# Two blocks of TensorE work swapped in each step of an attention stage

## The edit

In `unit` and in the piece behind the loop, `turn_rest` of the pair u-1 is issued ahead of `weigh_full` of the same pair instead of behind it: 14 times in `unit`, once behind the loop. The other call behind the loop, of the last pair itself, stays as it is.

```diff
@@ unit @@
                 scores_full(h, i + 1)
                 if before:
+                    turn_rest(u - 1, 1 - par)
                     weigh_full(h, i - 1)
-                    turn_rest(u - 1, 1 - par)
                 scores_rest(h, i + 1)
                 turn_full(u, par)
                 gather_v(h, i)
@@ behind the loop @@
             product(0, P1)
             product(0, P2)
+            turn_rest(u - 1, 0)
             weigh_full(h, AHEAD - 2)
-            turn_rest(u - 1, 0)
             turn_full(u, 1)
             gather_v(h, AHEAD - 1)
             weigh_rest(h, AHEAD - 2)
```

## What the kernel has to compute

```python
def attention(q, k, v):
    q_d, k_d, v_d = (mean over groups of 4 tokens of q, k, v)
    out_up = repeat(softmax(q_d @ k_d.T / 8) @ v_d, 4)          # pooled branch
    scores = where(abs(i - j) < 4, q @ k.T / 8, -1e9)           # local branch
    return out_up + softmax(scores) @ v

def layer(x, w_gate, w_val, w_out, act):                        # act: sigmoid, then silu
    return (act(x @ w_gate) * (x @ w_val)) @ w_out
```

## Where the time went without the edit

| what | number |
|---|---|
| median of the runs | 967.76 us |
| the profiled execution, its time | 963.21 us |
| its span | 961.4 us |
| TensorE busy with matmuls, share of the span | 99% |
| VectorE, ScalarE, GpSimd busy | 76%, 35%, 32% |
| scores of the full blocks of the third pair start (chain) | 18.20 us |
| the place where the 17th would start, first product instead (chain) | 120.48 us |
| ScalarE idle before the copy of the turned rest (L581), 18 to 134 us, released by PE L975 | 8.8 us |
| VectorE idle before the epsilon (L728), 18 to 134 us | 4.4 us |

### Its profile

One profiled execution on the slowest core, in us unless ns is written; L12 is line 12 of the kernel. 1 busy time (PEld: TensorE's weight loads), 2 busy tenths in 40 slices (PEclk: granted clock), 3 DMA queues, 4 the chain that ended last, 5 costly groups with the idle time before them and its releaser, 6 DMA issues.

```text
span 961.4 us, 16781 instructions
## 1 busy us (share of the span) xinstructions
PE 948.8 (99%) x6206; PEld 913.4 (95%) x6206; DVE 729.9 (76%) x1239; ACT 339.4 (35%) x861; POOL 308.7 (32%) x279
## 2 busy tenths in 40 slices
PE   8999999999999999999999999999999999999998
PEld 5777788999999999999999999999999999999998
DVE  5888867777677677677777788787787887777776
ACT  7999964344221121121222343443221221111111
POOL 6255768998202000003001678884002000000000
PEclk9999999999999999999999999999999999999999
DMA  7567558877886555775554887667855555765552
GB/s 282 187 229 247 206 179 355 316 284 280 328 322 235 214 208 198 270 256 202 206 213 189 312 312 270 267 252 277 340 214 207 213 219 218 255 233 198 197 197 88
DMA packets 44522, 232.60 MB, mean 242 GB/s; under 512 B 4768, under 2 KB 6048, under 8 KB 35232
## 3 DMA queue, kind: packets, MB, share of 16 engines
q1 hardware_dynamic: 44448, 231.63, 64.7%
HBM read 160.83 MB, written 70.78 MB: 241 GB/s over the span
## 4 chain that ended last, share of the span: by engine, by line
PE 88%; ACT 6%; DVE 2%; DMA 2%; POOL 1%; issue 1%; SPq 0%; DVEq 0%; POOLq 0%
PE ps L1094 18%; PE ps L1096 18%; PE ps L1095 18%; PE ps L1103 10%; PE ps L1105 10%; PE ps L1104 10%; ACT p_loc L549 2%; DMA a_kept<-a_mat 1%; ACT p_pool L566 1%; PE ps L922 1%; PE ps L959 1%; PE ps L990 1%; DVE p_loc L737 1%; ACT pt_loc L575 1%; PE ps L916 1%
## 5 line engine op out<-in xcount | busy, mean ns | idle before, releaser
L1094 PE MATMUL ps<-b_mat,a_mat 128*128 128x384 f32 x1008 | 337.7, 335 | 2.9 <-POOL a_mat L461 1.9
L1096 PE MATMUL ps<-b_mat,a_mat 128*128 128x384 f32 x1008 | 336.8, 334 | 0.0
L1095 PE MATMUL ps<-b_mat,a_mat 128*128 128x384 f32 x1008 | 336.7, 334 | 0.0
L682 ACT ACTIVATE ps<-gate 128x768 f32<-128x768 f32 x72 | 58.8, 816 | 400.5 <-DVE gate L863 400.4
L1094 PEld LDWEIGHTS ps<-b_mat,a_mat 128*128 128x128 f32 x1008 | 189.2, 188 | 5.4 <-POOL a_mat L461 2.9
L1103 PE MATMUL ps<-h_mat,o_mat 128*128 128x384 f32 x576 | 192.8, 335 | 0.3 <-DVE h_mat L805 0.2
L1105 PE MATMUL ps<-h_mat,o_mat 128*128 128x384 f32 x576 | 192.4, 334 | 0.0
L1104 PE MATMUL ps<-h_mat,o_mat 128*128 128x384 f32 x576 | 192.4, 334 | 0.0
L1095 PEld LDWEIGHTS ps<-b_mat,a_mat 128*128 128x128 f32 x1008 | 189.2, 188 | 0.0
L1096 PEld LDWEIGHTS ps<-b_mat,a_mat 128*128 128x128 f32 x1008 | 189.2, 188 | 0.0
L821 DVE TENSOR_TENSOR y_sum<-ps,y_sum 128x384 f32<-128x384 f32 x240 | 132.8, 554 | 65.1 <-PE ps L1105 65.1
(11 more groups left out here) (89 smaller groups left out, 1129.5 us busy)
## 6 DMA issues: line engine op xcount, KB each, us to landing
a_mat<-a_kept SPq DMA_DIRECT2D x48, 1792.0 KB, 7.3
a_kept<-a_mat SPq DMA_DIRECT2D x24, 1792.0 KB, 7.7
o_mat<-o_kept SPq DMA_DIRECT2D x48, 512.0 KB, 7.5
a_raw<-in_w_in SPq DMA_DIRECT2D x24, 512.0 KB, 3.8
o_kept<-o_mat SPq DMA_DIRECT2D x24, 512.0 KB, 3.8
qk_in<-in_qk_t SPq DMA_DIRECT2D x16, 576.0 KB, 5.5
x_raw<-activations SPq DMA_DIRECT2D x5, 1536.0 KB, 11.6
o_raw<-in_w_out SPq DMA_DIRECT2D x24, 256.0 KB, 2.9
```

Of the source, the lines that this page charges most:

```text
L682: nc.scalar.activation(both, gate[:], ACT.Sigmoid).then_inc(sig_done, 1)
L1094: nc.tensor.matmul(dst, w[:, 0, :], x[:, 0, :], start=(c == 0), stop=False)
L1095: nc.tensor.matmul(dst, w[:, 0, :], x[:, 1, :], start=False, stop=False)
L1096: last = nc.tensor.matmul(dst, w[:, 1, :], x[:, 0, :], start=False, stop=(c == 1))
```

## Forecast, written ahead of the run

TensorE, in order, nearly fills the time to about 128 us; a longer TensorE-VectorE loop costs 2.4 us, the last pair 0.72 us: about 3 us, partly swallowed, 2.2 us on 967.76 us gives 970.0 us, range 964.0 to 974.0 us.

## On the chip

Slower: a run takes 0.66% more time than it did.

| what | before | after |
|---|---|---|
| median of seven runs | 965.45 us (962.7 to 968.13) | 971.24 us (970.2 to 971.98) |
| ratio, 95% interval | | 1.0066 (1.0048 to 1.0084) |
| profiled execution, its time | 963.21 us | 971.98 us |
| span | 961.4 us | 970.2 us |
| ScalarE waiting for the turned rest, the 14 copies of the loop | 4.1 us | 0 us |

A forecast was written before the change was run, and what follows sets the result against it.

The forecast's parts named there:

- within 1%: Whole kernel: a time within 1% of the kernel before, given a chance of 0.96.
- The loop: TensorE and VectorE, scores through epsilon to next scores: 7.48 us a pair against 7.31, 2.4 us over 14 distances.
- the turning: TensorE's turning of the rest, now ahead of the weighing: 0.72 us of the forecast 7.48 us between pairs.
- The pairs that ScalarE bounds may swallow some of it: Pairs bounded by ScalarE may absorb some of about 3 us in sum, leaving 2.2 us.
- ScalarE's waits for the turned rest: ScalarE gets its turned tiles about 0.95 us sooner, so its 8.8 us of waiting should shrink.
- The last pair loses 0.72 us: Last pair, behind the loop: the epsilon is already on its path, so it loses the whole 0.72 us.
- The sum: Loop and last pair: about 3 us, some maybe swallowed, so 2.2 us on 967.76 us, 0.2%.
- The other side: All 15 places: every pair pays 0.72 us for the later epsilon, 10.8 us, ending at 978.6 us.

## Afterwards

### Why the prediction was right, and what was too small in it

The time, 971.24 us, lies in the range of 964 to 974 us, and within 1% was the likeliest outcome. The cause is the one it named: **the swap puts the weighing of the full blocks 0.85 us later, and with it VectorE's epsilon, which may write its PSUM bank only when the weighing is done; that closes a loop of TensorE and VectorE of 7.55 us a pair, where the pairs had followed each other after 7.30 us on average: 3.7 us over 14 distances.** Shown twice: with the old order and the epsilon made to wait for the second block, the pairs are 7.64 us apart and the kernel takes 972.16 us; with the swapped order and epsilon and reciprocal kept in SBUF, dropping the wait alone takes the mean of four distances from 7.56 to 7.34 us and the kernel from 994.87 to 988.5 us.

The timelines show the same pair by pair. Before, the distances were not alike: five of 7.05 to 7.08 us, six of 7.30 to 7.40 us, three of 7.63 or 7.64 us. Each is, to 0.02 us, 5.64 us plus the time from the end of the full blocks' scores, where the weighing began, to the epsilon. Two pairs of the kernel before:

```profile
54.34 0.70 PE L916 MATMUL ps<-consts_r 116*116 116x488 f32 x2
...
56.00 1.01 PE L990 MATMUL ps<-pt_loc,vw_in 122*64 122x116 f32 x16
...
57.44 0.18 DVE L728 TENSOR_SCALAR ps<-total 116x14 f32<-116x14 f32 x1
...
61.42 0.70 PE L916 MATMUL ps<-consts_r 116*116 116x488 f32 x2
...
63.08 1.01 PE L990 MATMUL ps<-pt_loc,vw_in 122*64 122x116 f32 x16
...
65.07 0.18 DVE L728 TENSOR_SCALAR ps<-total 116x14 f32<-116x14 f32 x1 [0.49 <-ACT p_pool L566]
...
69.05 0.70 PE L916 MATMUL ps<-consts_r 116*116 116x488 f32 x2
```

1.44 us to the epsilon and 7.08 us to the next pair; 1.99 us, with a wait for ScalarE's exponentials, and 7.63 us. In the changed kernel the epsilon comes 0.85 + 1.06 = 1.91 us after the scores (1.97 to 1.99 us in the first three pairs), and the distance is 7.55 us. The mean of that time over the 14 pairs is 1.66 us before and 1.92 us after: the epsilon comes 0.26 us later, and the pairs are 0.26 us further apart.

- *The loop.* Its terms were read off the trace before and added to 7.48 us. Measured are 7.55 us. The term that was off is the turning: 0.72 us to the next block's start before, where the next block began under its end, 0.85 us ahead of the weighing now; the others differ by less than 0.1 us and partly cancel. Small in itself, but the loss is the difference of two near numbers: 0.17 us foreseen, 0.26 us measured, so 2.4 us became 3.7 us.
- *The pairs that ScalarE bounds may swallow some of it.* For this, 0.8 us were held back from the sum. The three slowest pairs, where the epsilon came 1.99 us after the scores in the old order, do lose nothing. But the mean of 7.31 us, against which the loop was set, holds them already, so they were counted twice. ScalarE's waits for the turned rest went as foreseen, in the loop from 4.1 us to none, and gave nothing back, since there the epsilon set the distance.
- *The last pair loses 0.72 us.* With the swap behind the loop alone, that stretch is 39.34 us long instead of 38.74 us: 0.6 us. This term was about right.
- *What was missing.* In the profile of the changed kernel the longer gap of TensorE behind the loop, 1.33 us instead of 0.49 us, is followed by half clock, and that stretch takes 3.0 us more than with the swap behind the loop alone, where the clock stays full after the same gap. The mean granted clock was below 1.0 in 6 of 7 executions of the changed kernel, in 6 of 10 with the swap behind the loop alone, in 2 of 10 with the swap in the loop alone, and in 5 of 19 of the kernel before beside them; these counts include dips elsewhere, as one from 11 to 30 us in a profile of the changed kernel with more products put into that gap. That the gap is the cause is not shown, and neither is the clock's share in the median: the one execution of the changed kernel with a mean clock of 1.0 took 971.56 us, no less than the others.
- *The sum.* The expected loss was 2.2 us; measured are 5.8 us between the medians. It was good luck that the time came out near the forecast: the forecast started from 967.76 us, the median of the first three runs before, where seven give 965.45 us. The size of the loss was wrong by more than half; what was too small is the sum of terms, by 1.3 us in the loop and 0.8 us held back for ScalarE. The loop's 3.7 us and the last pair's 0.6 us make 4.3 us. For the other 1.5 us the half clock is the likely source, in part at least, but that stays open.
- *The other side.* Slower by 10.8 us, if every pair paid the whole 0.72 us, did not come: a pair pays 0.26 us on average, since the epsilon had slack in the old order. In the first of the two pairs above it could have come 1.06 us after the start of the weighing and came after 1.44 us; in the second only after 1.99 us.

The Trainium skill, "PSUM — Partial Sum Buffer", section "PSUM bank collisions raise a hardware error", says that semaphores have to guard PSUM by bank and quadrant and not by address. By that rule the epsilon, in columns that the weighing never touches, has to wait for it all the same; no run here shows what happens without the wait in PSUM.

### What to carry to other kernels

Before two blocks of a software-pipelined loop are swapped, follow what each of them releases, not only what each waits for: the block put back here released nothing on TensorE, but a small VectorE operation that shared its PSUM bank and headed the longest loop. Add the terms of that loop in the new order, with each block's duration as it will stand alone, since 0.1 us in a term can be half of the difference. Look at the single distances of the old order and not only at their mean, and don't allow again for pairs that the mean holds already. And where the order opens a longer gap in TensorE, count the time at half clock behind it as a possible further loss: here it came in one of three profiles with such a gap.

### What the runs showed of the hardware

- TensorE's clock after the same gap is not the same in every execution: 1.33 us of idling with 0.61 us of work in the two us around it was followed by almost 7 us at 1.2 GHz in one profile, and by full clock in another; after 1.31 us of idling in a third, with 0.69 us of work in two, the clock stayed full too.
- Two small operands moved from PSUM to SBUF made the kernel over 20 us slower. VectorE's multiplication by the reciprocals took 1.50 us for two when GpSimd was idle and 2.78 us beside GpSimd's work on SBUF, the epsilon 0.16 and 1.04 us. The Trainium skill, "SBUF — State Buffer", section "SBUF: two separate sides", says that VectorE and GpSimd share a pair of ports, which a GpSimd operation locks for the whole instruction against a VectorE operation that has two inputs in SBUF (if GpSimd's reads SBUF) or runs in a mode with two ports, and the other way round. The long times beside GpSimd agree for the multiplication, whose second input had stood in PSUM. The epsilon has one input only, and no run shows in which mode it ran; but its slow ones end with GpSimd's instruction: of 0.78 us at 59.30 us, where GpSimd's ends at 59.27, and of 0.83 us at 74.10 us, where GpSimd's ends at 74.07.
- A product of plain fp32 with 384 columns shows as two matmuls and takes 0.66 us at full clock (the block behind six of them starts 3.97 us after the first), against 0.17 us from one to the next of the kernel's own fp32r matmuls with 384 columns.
● ● ●
Problem to solve:
Based on the records above, count the lines in which "waiting" occurs and provide only the number.

Solution below:
2